Cuando García Márquez llegó a México, Álvaro Mutis (la historia es conocida) lo recibió con un ejemplar de Pedro Páramo. “Tome para que aprenda, carajo”; le dijo. Muchos años después, GGM, convertido en polvo de crematorio, rodeado de flores y mariposas amarillas en torno de una caja de cenizas, recibiría un homenaje en el mismo escenario donde Juan Rulfo fue despedido de México. Las mariposas volaron sobre Comala.
No sabemos cómo, pero cada vez se confunde más —o se prolonga— el papel de los escritores, especialmente los literatos, como el de jueces válidos para legitimar las acciones del poder. En un sentido llano; no hay mentirosos más grandes en el mundo. Los novelistas y los poetas; los cuentistas y los dramaturgos nos regalan los productos de su imaginación en algunos casos, de su fantasía en otros y de sus neurosis en muy pocos.
¿Cómo entones son tan buscados por los políticos si éstos son los constructores o al menos administradores de la realidad? ¿Cómo se vuelven objetos de una veneración casi de talismanes sociales en el devocionario de millones, algunos de los cuales ni siquiera han leído sus obras? No lo sabemos. O al menos no lo sabe esta columna cuyo asombro no atestiguó el duelo continental por Amado Nervo.
Quizá ese sea uno más de los misterios del arte. ¿Cuándo la fama de un escritor trasciende a sus obras?
Cuando un novelista describe una matanza de miles de personas como consecuencia de la irrupción de una compañía bananera en los maridajes con el poder, como es el caso de los coletazos contra la multitud masacrada en la novela del colombiano recientemente muerto, la descripción no hace sino reproducir las imágenes de una realidad imaginada o en el mejor de los casos invocada, y si no hay en esa realidad ni una sola gota de sangre, sí hay un eco de hechos reales. La realidad real impresiona más en tanto se vuelve materia de la realidad irreal; el arte.
Sin embargo no falta el zafio cuya voluntad pretenda prohibir la circulación de una denuncia como esa, ni tampoco la del oportunista cuya perspicacia lo haga imaginar en el texto un mensaje subliminal en contra de tal o cual gobierno. En otros casos, cuando hay un texto sin intenciones de figuración, como es el caso del libro de Elena Poniatowska sobre la noche de Tlatelolco (obra sin ficción aun cuando tenga errores), el tomo se guarda en la bóveda de los libros donde dejan su legado en el banco de la letra los recipiendarios del Premio Cervantes, tal acaba de suceder con el premio a la narradora mexicana. En buena hora.

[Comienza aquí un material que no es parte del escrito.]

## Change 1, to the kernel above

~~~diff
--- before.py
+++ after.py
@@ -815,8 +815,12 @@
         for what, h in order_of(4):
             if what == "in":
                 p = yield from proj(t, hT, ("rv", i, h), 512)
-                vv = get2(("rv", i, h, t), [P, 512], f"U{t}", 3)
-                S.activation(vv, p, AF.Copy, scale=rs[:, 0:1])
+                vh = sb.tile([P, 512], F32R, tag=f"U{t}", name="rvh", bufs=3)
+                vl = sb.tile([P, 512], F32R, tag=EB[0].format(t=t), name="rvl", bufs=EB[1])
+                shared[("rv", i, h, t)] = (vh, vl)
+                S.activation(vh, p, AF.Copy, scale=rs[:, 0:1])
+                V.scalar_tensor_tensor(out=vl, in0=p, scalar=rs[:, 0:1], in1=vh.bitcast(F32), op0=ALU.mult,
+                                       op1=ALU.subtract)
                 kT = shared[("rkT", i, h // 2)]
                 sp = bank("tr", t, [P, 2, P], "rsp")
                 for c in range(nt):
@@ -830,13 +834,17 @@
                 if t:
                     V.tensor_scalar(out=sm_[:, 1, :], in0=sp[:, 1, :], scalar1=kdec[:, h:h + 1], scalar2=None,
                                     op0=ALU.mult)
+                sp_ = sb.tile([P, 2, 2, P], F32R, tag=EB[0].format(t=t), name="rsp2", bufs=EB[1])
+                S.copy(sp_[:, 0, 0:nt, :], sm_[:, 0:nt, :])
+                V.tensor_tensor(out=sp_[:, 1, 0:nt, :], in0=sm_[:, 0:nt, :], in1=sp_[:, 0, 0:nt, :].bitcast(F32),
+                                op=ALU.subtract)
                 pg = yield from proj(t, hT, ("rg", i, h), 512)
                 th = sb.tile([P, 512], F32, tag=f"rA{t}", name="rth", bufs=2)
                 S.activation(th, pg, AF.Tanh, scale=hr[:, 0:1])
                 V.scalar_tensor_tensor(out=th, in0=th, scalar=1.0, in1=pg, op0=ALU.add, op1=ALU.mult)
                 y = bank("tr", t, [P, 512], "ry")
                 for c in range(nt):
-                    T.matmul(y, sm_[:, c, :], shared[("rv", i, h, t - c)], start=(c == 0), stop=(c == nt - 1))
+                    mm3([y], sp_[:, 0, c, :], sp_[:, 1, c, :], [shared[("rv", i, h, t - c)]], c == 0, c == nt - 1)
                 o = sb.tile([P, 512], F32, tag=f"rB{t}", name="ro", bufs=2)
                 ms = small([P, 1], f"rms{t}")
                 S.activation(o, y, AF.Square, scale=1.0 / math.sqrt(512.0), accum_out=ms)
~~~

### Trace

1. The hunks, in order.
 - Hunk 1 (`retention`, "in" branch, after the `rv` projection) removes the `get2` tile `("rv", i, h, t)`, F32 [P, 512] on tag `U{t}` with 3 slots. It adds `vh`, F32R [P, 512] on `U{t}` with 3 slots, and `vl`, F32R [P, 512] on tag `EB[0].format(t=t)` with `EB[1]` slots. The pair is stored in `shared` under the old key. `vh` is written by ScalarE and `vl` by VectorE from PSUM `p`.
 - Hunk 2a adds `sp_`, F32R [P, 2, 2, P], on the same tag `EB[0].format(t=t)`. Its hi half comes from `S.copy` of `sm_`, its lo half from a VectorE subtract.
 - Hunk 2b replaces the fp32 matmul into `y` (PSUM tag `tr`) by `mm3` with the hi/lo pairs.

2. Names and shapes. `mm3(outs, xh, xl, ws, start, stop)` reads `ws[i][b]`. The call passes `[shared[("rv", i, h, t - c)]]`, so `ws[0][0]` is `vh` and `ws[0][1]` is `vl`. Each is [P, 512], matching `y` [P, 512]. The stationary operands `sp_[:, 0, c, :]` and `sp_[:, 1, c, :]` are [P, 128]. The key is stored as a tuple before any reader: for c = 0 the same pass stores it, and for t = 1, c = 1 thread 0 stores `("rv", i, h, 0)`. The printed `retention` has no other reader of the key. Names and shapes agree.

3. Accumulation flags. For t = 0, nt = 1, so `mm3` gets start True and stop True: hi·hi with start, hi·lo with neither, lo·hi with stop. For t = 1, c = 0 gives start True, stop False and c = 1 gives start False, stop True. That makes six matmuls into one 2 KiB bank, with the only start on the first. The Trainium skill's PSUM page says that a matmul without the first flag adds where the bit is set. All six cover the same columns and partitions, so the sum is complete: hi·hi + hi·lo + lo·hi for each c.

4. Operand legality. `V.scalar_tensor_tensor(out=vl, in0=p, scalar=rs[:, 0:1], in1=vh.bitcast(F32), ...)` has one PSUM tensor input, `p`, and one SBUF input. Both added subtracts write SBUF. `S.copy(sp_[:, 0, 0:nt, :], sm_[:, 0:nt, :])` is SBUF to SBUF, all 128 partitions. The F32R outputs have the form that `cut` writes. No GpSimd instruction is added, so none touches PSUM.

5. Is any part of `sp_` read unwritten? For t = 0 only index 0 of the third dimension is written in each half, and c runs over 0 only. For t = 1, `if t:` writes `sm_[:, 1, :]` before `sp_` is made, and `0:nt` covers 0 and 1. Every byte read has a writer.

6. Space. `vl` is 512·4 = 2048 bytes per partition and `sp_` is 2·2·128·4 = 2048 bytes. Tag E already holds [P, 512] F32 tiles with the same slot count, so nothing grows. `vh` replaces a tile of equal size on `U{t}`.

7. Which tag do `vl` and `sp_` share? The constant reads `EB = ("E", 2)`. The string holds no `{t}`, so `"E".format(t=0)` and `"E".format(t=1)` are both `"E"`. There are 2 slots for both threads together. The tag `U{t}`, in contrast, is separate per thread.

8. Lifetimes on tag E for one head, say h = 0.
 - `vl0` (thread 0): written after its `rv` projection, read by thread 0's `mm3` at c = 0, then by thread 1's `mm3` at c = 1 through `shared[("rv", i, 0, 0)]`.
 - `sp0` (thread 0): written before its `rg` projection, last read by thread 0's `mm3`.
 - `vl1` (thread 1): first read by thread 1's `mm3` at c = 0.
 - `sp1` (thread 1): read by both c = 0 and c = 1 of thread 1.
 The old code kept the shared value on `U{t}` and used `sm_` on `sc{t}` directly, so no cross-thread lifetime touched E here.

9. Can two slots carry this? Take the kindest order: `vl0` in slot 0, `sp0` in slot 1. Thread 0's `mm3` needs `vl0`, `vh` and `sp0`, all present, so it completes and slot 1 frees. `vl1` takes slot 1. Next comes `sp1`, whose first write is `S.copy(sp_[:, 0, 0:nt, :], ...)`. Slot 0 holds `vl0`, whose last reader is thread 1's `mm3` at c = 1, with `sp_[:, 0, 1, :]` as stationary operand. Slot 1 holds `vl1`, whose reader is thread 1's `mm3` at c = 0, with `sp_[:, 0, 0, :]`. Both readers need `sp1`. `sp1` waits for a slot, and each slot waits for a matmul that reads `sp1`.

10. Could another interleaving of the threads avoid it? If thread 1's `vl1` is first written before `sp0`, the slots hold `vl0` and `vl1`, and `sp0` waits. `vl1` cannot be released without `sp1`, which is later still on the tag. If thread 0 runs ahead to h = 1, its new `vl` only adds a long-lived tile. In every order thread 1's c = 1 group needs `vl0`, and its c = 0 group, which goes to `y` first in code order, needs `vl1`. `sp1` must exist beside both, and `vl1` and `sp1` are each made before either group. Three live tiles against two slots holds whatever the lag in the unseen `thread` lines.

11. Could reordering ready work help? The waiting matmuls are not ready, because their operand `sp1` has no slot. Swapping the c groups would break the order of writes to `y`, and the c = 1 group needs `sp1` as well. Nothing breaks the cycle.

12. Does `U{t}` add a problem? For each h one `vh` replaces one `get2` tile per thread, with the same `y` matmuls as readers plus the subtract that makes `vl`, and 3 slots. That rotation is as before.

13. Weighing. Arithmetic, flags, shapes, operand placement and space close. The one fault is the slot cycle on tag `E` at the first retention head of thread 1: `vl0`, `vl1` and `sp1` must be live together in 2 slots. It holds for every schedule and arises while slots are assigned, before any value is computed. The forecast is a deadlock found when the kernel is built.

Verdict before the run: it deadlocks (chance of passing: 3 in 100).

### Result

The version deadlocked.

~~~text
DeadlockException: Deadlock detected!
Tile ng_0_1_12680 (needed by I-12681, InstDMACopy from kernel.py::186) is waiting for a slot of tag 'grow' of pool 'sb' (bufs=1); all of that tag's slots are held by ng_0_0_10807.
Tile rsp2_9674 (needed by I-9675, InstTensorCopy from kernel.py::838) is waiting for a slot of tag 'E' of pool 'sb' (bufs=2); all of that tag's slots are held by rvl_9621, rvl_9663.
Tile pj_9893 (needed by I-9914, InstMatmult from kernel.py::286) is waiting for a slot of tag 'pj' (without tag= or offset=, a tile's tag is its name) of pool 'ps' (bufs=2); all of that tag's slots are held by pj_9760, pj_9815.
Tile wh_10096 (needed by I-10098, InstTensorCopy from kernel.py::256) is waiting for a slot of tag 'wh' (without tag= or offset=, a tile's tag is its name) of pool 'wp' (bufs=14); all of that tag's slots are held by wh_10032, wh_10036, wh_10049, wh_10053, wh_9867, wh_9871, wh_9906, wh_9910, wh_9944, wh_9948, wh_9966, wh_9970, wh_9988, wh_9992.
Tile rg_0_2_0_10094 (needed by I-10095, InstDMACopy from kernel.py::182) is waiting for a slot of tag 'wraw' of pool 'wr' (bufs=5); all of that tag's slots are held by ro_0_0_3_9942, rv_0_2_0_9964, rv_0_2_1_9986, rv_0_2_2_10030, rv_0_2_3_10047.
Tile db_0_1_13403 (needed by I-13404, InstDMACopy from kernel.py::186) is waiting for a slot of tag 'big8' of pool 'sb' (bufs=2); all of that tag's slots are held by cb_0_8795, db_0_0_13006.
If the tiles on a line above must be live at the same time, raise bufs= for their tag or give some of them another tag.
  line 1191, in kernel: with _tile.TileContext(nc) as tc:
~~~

No sabemos sin embargo cuándo el escritor deja de ser un creador de fantasías y mundos imaginarios —personas de voz y espíritu alejadas del hueso y la carne—, para convertirse en un pontífice entre la realidad y la imaginación.
Y no hablo solo de la simbiosis de aprovechamientos mutuos una de cuyas peores historias —por ejemplo— fue la de Stalin con Máximo Gorki a quien encarceló tras la muralla de su propia vanidad o Salvador Díaz Mirón y sus loas repugnantes a Victoriano Huerta, figura cuyo papel ya ha sido ahora analizado con motivo del Centenario de la invasión yanqui del 14 de la cual hemos escrito ya sobradamente en estos días.
Los escritores se convierten en Papas de la opinión pública. Son venerados y en muchos casos idolatrados. Hoy no hay mexicano con noción (o ficción) de su propia importancia en cuya historia personal no haya una anécdota con GGM. Sus firmas en la página blanca al arranque del libro, son atesoradas como talismanes y de la fotografía con él se hacen alardes infinitos.
—Aquí estábamos en… aquí fue cuando lo entrevisté… aquí me está firmando un libro…
Quizá sea una perogrullada pero más allá de la importancia social, a mi modo de ver la verdadera trascendencia de un escritor, un novelista o un poeta está en hacernos felices con el estímulo de nuestra imaginación, con el aliento de la sensibilidad, con el empuje de brisa en la barca del pensamiento; el impulso a la capacidad de soñar y quizá ejercitar ese maravilloso invento de los humanos: creernos felices, no importa cuanto tiempo dure la dicha.
A veces las palabras nos llevan al paraíso. A veces nos llevan al infierno. Pero en ambos casos —y no hablo del Dante, ya sería mucho y demasiado—, un hombre de letras nos lleva de la mano a un mundo donde nos sentimos mejor y al cual podemos volver con la magia de los ojos.